(Saved data entries)
Segment Open
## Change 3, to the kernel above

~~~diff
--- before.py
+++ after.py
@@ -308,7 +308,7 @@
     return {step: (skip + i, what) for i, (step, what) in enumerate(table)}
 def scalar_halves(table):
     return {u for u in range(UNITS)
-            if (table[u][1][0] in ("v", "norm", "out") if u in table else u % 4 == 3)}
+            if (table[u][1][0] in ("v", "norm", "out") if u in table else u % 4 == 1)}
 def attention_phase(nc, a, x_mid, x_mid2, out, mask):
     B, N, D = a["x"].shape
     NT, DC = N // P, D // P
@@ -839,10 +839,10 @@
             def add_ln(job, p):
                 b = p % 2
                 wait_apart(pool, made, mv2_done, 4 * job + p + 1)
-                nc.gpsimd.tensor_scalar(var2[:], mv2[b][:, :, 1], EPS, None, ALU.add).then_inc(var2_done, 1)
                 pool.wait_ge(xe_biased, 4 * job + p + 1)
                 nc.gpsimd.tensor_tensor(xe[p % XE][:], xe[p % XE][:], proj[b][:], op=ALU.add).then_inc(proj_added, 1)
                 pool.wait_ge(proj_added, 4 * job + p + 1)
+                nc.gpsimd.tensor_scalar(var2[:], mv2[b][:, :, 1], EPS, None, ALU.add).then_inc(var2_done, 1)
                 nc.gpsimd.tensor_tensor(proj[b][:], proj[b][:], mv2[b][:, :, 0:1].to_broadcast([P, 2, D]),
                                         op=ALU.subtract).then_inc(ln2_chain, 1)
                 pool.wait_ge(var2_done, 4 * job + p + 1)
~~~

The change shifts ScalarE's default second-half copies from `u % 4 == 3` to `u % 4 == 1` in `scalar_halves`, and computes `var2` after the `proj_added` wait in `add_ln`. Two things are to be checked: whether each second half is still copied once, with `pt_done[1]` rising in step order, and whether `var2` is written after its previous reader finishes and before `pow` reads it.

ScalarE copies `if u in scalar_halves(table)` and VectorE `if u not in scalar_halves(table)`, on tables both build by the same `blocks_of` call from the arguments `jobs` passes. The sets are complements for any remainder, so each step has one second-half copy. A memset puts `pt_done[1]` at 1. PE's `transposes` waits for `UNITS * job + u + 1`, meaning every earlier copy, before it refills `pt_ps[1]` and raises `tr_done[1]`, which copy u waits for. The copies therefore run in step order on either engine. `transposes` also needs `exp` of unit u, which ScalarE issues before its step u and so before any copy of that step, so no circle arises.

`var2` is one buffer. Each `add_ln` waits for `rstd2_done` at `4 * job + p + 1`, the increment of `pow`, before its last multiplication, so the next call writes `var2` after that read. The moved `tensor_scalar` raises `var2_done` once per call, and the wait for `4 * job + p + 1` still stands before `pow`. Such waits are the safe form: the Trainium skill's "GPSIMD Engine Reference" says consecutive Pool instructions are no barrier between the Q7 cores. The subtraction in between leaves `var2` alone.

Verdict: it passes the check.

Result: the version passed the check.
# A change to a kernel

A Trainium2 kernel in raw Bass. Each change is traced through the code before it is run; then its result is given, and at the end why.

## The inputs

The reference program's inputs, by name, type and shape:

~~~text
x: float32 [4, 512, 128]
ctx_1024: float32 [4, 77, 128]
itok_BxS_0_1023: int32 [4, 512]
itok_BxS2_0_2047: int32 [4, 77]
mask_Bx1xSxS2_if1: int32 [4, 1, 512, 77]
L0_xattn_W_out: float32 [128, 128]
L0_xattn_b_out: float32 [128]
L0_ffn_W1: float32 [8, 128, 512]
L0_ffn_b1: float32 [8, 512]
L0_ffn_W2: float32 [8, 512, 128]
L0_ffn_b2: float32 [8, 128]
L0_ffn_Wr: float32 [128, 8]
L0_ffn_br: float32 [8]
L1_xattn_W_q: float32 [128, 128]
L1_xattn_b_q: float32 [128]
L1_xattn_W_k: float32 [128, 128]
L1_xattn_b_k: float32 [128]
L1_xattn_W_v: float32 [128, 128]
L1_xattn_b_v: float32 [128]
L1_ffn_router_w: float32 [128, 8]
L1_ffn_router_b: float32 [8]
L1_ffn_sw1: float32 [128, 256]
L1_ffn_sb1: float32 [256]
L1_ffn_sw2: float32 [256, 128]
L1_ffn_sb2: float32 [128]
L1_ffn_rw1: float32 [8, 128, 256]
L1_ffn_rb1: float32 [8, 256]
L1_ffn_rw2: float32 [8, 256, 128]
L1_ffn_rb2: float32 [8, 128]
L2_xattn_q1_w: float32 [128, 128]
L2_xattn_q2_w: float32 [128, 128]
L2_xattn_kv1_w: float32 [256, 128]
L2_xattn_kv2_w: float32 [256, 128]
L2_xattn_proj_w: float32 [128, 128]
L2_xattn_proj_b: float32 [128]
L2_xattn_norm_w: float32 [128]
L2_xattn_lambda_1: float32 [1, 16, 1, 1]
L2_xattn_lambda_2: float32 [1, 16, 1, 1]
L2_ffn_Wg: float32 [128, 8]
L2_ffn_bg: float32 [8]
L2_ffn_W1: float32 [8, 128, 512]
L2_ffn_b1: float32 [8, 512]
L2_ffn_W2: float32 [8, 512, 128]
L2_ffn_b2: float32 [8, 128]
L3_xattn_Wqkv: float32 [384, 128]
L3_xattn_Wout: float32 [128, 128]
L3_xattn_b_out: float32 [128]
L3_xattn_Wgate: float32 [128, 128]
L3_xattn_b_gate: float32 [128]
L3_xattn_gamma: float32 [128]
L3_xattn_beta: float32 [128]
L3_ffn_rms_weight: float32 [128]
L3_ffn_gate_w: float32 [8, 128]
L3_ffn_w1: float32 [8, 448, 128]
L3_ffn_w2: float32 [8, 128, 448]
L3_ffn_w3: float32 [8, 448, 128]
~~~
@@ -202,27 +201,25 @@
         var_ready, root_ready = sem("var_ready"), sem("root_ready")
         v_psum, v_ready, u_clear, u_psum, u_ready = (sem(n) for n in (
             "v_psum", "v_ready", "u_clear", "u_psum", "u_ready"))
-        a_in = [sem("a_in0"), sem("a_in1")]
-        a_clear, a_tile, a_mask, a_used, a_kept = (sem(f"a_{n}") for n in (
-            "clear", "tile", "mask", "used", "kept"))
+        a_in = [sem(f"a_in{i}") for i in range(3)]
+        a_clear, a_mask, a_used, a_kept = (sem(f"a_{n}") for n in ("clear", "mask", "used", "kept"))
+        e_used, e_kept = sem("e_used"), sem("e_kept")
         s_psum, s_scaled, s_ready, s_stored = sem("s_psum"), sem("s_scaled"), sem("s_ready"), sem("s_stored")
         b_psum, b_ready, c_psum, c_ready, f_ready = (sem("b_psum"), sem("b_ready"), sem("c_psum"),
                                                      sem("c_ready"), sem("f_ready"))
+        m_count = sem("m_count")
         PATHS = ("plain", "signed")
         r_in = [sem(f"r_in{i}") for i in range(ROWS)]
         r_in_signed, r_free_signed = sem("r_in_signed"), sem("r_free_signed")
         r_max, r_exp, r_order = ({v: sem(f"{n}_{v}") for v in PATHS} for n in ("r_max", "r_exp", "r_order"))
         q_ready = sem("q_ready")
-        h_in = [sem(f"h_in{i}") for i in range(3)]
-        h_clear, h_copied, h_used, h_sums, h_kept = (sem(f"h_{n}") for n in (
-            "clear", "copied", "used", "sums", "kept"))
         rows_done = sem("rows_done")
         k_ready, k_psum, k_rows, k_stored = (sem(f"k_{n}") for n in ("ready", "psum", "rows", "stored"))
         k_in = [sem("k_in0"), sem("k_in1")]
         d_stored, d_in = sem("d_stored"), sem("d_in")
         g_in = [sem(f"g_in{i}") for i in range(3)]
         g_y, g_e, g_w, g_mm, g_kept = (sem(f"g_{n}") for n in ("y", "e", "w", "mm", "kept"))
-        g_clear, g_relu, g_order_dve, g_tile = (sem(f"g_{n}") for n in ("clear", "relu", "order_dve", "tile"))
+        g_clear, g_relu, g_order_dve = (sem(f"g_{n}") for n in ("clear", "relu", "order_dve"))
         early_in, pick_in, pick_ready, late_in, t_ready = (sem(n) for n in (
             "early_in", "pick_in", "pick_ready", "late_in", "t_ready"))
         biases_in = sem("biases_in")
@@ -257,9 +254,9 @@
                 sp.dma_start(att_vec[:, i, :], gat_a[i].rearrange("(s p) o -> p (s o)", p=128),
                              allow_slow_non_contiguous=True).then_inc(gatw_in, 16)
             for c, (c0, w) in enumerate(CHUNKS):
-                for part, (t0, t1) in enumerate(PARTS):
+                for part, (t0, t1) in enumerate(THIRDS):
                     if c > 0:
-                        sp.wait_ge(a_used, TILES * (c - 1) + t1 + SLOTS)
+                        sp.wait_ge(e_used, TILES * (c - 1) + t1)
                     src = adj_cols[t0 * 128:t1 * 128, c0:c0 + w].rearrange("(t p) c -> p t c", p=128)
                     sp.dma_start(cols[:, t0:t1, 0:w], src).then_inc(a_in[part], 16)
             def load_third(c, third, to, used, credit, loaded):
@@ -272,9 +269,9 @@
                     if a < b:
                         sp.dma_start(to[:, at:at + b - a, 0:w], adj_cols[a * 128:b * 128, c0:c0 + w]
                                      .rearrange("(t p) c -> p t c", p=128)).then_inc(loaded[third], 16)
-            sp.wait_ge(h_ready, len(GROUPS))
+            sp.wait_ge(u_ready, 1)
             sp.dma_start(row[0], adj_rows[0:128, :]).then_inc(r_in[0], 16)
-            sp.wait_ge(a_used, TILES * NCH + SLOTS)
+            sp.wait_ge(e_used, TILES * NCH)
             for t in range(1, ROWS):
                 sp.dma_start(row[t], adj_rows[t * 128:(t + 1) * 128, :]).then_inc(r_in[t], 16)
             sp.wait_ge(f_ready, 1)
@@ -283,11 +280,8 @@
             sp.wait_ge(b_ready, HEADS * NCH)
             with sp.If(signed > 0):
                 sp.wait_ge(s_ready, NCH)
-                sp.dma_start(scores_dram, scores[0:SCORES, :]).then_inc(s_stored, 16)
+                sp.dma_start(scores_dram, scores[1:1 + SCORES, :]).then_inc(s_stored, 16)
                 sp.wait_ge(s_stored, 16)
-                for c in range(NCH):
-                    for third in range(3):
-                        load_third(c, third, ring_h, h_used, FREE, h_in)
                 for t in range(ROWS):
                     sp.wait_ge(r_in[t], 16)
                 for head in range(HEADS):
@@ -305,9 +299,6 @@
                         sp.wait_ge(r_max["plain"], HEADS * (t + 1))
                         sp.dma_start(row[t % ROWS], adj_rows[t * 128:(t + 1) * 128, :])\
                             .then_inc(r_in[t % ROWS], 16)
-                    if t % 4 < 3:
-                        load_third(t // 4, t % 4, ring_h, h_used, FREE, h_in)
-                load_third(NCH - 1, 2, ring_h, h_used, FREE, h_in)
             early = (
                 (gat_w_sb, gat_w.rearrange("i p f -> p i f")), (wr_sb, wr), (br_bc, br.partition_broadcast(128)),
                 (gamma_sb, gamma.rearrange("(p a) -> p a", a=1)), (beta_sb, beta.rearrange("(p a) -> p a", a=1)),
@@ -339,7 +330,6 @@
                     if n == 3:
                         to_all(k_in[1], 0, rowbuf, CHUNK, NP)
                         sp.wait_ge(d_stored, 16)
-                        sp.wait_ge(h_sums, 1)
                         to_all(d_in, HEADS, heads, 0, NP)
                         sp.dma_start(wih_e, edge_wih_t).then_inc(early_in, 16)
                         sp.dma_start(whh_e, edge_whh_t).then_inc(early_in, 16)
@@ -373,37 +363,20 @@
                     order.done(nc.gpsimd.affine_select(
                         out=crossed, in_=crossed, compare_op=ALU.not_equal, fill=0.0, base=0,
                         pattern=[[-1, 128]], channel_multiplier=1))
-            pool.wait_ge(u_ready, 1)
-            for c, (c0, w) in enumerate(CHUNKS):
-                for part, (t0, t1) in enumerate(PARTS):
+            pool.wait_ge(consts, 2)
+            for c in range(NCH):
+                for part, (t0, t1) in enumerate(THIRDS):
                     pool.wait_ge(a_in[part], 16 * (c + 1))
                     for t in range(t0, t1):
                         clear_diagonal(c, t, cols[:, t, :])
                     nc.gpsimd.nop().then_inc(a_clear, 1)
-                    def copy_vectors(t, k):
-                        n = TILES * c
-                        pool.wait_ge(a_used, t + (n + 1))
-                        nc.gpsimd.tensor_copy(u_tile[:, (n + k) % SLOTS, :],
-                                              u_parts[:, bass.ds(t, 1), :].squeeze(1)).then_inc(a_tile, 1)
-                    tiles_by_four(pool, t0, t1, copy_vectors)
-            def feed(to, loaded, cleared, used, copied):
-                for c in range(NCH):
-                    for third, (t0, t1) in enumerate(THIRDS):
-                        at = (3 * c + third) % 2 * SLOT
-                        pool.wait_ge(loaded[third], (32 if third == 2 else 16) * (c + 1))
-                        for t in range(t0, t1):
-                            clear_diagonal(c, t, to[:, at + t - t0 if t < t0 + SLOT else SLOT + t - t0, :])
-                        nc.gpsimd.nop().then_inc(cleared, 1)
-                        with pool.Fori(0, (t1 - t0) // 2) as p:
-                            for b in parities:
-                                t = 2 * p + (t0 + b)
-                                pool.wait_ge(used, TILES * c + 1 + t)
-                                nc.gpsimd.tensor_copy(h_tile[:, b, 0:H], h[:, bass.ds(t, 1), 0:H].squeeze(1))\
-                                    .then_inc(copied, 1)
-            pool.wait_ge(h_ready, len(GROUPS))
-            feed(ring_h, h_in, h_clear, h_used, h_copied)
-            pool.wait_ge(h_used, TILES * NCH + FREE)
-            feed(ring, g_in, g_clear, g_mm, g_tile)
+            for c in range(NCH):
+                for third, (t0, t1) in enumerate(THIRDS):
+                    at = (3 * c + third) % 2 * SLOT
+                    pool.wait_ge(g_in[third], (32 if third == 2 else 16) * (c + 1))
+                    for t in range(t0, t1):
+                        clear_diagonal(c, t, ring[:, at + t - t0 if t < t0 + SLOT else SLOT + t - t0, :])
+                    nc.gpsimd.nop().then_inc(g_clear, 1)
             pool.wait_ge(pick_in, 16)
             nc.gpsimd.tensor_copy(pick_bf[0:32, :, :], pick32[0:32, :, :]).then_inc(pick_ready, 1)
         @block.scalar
Segment Closed
#### Goal of the exercise
Print only the lines from the top of the data above down to the line holding "The change shifts", inclusive.

#### Solution for this problem
## Change 3, to the kernel above

~~~diff
--- before.py
+++ after.py
@@ -308,7 +308,7 @@
     return {step: (skip + i, what) for i, (step, what) in enumerate(table)}
 def scalar_halves(table):
     return {u for u in range(UNITS)
-            if (table[u][1][0] in ("v", "norm", "out") if u in table else u % 4 == 3)}
+            if (table[u][1][0] in ("v", "norm", "out") if u in table else u % 4 == 1)}
 def attention_phase(nc, a, x_mid, x_mid2, out, mask):
     B, N, D = a["x"].shape
     NT, DC = N // P, D // P
@@ -839,10 +839,10 @@
             def add_ln(job, p):
                 b = p % 2
                 wait_apart(pool, made, mv2_done, 4 * job + p + 1)
-                nc.gpsimd.tensor_scalar(var2[:], mv2[b][:, :, 1], EPS, None, ALU.add).then_inc(var2_done, 1)
                 pool.wait_ge(xe_biased, 4 * job + p + 1)
                 nc.gpsimd.tensor_tensor(xe[p % XE][:], xe[p % XE][:], proj[b][:], op=ALU.add).then_inc(proj_added, 1)
                 pool.wait_ge(proj_added, 4 * job + p + 1)
+                nc.gpsimd.tensor_scalar(var2[:], mv2[b][:, :, 1], EPS, None, ALU.add).then_inc(var2_done, 1)
                 nc.gpsimd.tensor_tensor(proj[b][:], proj[b][:], mv2[b][:, :, 0:1].to_broadcast([P, 2, D]),
                                         op=ALU.subtract).then_inc(ln2_chain, 1)
                 pool.wait_ge(var2_done, 4 * job + p + 1)
~~~

The change shifts ScalarE's default second-half copies from `u % 4 == 3` to `u % 4 == 1` in `scalar_halves`, and computes `var2` after the `proj_added` wait in `add_ln`. Two things are to be checked: whether each second half is still copied once, with `pt_done[1]` rising in step order, and whether `var2` is written after its previous reader finishes and before `pow` reads it.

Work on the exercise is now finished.